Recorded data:
Content starts

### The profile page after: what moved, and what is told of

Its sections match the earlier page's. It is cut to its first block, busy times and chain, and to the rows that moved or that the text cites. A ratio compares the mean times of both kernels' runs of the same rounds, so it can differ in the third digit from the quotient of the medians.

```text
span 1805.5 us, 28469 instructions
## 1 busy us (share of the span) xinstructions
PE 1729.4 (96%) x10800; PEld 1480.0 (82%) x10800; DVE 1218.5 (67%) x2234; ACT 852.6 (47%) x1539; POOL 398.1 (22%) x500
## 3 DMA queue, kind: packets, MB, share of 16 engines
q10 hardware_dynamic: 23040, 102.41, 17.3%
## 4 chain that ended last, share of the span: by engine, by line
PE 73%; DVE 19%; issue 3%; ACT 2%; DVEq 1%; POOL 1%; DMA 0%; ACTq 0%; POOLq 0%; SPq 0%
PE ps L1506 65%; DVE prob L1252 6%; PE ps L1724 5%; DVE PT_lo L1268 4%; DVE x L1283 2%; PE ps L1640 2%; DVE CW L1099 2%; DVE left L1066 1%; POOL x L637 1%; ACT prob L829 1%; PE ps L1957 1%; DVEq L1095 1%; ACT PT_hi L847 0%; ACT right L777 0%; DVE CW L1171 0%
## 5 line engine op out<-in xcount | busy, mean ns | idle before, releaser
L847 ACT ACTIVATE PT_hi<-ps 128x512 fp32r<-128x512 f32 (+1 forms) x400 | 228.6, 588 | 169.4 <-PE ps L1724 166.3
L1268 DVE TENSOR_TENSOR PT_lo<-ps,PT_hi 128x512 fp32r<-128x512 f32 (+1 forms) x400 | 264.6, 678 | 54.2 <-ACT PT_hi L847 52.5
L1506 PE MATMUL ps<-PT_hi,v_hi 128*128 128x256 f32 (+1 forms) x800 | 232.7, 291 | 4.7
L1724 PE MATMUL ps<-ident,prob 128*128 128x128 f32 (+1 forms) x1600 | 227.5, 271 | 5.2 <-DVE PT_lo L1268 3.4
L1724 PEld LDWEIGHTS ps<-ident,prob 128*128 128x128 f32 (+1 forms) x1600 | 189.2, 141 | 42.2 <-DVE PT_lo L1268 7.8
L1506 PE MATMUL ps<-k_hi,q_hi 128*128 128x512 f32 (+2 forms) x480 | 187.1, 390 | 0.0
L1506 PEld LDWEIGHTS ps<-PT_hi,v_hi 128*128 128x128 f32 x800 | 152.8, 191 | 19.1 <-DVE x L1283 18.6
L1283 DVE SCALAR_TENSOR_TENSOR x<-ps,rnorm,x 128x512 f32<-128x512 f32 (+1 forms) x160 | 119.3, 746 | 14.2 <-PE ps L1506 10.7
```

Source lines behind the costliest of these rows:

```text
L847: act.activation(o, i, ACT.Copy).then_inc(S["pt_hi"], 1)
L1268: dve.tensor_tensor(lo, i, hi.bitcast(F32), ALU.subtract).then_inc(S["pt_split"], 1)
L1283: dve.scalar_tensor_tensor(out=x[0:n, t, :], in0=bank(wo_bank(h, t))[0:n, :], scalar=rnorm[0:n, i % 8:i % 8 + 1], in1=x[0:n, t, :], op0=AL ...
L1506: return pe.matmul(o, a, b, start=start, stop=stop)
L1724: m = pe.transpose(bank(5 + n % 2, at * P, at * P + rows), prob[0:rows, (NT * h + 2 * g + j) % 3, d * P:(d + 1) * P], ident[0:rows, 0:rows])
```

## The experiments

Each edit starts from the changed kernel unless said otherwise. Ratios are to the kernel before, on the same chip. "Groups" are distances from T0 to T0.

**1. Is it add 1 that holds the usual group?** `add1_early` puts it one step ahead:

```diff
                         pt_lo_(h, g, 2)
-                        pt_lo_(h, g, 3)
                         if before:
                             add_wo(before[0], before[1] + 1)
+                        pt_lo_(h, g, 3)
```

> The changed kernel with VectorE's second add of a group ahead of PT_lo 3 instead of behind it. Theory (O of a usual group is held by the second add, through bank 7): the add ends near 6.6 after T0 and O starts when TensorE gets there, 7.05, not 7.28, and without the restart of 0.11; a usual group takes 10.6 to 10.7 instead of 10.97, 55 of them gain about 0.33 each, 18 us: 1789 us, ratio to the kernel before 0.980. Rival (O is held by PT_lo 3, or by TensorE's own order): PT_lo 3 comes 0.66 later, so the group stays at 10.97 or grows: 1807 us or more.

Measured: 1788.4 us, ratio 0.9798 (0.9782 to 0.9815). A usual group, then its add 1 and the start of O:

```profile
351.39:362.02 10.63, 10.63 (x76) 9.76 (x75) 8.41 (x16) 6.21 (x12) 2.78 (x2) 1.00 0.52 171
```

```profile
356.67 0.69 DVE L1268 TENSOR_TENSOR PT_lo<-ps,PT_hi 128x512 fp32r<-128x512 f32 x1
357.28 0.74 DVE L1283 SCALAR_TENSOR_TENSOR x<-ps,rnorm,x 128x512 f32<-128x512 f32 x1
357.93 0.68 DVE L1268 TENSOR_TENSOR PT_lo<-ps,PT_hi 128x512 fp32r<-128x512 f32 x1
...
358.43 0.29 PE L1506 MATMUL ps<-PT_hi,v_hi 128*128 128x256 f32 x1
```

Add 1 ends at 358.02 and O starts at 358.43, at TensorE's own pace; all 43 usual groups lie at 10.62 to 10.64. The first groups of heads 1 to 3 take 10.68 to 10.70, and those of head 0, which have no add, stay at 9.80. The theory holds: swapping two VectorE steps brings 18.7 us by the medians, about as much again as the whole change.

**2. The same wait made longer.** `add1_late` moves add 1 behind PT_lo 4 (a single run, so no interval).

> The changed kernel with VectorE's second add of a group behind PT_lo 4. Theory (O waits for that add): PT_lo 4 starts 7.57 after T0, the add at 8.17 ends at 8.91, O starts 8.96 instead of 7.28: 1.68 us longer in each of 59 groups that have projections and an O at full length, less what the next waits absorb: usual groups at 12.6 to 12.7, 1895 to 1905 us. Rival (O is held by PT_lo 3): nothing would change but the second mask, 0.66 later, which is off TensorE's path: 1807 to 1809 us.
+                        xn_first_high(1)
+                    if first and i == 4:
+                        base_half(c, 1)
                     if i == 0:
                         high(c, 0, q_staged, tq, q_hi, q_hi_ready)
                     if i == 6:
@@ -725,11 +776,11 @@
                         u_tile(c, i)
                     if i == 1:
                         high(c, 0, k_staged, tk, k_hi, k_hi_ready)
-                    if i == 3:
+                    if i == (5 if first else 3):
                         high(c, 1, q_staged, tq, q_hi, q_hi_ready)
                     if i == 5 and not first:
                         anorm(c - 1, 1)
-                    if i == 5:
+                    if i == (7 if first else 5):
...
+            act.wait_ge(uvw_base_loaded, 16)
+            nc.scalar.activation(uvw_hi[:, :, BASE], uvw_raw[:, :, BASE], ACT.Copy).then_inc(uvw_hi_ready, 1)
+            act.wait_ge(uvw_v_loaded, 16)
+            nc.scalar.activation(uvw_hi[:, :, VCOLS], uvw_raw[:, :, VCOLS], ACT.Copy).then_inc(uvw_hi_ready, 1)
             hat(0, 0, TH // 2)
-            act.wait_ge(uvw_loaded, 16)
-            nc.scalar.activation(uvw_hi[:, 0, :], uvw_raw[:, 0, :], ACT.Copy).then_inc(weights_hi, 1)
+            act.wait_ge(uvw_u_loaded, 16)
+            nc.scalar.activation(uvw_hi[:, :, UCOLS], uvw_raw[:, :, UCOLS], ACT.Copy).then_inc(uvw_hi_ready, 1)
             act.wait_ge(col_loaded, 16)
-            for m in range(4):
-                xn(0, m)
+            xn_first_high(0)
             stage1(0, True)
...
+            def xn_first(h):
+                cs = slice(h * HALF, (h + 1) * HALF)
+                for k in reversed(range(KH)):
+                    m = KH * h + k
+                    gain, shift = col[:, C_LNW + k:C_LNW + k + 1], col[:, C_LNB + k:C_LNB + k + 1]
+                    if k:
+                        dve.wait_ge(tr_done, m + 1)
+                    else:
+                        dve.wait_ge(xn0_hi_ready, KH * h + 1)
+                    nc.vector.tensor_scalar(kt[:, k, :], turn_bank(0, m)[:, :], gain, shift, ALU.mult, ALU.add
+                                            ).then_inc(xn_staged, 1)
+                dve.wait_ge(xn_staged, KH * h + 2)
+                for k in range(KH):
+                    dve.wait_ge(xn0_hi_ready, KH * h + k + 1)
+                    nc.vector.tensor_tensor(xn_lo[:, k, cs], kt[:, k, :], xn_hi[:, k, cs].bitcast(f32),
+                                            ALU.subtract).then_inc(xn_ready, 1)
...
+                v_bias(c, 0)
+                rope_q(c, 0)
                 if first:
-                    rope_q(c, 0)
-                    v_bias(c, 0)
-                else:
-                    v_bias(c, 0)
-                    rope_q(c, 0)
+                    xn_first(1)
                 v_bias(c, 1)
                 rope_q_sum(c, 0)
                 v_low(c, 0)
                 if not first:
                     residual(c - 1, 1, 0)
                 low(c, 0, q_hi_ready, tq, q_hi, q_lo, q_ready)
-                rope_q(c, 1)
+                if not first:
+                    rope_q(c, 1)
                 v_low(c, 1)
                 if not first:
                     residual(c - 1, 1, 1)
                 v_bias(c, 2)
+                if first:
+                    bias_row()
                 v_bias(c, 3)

Content ends

From the line containing "rope_q_sum(c, 0)" to the final line of the data above, transcribe every line exactly and nothing more.

SOLUTION TO THE EXERCISE:
                 rope_q_sum(c, 0)
                 v_low(c, 0)
                 if not first:
                     residual(c - 1, 1, 0)
                 low(c, 0, q_hi_ready, tq, q_hi, q_lo, q_ready)
-                rope_q(c, 1)
+                if not first:
+                    rope_q(c, 1)
                 v_low(c, 1)
                 if not first:
                     residual(c - 1, 1, 1)
                 v_bias(c, 2)
+                if first:
+                    bias_row()
                 v_bias(c, 3)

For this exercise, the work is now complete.